SituationAdapt: Contextual UI Optimization in Mixed Reality with Situation Awareness via LLM Reasoning
Zhipeng Li, Christoph Gebhardt, Yves Inglin, Nicolas Steck, Paul, Streli, and Christian Holz

TL;DR
SituationAdapt is a novel system that dynamically optimizes Mixed Reality user interfaces by incorporating environmental and social context through LLM-based reasoning, improving usability in mobile and shared settings.
Contribution
It introduces a comprehensive perception, reasoning, and optimization framework that adapts MR UIs based on real-world context, leveraging Vision-and-Language Models for reasoning.
Findings
The reasoning module accurately assesses UI context compared to experts.
SituationAdapt outperforms previous adaptive layout methods in user studies.

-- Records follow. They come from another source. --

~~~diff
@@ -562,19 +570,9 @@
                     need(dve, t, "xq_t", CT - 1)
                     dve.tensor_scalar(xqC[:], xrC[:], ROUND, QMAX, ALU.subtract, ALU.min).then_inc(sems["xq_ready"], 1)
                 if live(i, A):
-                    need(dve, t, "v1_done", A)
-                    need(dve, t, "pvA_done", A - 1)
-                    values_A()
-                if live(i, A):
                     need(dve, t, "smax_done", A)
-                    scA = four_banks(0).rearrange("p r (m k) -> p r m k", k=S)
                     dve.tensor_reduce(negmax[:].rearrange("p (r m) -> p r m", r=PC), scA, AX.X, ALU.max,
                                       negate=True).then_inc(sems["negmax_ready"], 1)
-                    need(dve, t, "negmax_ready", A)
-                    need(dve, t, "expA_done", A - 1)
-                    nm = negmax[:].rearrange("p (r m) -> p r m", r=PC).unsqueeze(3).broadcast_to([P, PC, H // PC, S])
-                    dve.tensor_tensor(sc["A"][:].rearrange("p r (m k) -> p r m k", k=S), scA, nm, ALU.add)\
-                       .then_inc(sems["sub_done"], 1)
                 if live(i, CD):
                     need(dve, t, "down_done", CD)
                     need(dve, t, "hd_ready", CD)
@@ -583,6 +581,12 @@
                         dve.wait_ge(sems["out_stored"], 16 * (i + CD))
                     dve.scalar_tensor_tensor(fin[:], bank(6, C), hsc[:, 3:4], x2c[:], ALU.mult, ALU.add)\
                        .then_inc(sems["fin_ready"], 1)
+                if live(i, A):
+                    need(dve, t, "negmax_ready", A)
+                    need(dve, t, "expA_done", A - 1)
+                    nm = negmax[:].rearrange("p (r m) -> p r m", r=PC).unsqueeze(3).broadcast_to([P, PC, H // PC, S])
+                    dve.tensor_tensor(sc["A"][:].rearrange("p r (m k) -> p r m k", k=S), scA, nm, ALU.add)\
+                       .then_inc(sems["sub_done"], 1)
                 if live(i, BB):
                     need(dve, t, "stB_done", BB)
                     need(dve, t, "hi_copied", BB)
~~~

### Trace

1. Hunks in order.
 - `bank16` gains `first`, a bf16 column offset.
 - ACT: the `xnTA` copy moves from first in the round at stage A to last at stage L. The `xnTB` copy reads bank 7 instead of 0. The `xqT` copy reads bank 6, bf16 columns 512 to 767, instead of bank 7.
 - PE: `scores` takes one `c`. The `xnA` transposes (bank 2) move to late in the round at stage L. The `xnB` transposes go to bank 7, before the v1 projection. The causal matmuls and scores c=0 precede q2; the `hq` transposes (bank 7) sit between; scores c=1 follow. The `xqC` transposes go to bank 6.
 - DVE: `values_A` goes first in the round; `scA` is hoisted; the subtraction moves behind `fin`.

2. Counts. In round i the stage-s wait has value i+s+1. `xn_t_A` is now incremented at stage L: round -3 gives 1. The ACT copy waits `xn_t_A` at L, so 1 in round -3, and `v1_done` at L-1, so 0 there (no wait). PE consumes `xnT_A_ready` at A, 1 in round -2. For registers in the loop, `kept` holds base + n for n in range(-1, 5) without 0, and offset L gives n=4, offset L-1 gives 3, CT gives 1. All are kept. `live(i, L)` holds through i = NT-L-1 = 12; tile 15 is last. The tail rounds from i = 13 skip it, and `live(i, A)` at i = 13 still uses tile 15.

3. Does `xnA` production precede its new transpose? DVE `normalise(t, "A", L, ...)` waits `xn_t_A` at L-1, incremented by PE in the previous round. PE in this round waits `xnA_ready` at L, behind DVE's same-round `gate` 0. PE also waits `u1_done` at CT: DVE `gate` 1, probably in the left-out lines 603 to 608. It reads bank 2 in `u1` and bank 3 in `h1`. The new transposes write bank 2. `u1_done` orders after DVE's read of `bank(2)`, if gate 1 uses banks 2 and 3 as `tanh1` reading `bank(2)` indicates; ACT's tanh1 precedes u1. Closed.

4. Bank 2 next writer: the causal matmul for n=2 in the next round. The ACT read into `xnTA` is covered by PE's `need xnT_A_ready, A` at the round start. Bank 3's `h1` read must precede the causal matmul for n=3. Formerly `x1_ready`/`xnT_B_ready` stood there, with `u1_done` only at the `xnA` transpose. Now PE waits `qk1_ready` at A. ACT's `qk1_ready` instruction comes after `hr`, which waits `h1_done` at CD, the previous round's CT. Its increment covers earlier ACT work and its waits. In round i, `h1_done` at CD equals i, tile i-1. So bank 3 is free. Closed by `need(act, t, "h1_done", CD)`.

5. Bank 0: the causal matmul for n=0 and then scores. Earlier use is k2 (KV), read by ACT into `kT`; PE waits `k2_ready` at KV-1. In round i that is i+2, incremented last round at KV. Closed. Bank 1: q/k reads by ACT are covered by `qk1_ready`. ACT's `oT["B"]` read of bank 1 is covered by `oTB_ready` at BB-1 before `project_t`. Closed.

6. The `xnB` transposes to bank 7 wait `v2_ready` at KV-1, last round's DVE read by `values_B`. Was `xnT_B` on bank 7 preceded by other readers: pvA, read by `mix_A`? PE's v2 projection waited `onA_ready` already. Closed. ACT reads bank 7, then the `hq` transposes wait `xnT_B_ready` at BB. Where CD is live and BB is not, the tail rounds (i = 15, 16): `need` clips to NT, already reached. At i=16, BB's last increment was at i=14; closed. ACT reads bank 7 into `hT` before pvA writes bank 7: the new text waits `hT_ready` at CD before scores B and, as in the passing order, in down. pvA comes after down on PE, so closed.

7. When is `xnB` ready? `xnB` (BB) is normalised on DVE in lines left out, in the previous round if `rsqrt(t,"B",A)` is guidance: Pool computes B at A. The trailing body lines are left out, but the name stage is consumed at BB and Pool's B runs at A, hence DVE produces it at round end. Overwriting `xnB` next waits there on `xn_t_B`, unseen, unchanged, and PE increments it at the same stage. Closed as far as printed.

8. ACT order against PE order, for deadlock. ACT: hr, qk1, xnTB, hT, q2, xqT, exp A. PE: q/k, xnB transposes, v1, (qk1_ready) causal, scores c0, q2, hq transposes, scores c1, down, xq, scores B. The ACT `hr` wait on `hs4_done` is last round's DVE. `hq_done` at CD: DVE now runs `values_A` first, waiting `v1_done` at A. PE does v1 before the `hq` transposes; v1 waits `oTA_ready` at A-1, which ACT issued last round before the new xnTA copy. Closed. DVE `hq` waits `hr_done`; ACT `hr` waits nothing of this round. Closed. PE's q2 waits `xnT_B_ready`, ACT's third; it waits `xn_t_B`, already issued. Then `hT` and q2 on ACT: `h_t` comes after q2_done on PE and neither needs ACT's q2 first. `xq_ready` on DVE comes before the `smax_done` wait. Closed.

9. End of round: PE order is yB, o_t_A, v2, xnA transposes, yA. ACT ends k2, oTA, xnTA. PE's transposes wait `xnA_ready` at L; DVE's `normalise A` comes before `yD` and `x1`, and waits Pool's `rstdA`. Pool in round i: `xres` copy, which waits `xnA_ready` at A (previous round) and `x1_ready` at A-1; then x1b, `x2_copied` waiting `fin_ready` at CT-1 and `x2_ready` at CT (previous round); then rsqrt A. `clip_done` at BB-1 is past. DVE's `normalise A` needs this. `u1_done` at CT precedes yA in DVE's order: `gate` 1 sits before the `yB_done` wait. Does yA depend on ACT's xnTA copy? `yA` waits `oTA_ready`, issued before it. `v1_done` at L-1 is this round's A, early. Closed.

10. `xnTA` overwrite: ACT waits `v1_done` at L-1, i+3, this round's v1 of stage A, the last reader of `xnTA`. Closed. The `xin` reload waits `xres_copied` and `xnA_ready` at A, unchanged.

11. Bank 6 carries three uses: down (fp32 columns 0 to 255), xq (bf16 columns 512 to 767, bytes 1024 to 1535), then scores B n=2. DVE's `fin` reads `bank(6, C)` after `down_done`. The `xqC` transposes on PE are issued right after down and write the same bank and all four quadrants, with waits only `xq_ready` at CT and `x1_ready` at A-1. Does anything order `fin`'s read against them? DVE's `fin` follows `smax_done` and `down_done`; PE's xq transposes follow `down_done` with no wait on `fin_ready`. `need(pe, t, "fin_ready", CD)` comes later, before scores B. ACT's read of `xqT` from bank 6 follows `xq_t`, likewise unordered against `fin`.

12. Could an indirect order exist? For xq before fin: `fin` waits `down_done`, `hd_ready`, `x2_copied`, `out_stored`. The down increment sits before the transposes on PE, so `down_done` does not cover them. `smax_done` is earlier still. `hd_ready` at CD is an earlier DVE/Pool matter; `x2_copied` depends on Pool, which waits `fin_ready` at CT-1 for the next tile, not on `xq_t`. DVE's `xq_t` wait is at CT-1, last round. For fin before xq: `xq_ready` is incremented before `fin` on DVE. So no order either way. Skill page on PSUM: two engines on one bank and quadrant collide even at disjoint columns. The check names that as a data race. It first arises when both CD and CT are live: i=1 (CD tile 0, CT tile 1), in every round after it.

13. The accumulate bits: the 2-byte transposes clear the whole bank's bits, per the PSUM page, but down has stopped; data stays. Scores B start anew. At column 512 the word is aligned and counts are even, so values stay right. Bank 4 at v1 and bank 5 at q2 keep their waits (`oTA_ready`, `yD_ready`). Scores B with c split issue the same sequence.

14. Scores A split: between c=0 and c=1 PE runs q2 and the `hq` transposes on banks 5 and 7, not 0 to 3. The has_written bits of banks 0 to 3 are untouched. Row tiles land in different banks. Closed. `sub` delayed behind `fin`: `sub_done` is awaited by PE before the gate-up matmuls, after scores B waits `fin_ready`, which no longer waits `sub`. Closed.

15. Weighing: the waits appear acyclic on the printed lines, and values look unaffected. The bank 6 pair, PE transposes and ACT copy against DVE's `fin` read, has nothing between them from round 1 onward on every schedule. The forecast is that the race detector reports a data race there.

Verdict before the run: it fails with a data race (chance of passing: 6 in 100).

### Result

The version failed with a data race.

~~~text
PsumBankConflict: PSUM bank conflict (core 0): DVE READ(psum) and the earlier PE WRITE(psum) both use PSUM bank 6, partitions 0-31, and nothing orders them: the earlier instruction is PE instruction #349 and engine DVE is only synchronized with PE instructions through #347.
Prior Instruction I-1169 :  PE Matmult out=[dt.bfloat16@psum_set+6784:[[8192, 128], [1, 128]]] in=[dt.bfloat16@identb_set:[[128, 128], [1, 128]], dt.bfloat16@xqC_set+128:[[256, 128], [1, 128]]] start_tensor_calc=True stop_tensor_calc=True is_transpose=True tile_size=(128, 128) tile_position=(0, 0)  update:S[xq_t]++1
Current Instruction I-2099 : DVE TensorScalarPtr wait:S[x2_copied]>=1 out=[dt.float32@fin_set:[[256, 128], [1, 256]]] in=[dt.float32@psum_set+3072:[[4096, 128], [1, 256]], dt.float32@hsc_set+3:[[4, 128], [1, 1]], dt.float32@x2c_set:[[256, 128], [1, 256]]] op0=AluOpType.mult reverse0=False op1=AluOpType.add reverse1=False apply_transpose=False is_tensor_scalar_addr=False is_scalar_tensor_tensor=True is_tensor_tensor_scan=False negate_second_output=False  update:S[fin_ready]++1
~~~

Demonstrates versatility across various MR applications.
Abstract
Mixed Reality is increasingly used in mobile settings beyond controlled home and office spaces. This mobility introduces the need for user interface layouts that adapt to varying contexts. However, existing adaptive systems are designed only for static environments. In this paper, we introduce SituationAdapt, a system that adjusts Mixed Reality UIs to real-world surroundings by considering environmental and social cues in shared settings. Our system consists of perception, reasoning, and optimization modules for UI adaptation. Our perception module identifies objects and individuals around the user, while our reasoning module leverages a Vision-and-Language Model to assess the placement of interactive UI elements. This ensures that adapted layouts do not obstruct relevant environmental cues or interfere with social norms. Our optimization module then generates Mixed Reality interfaces…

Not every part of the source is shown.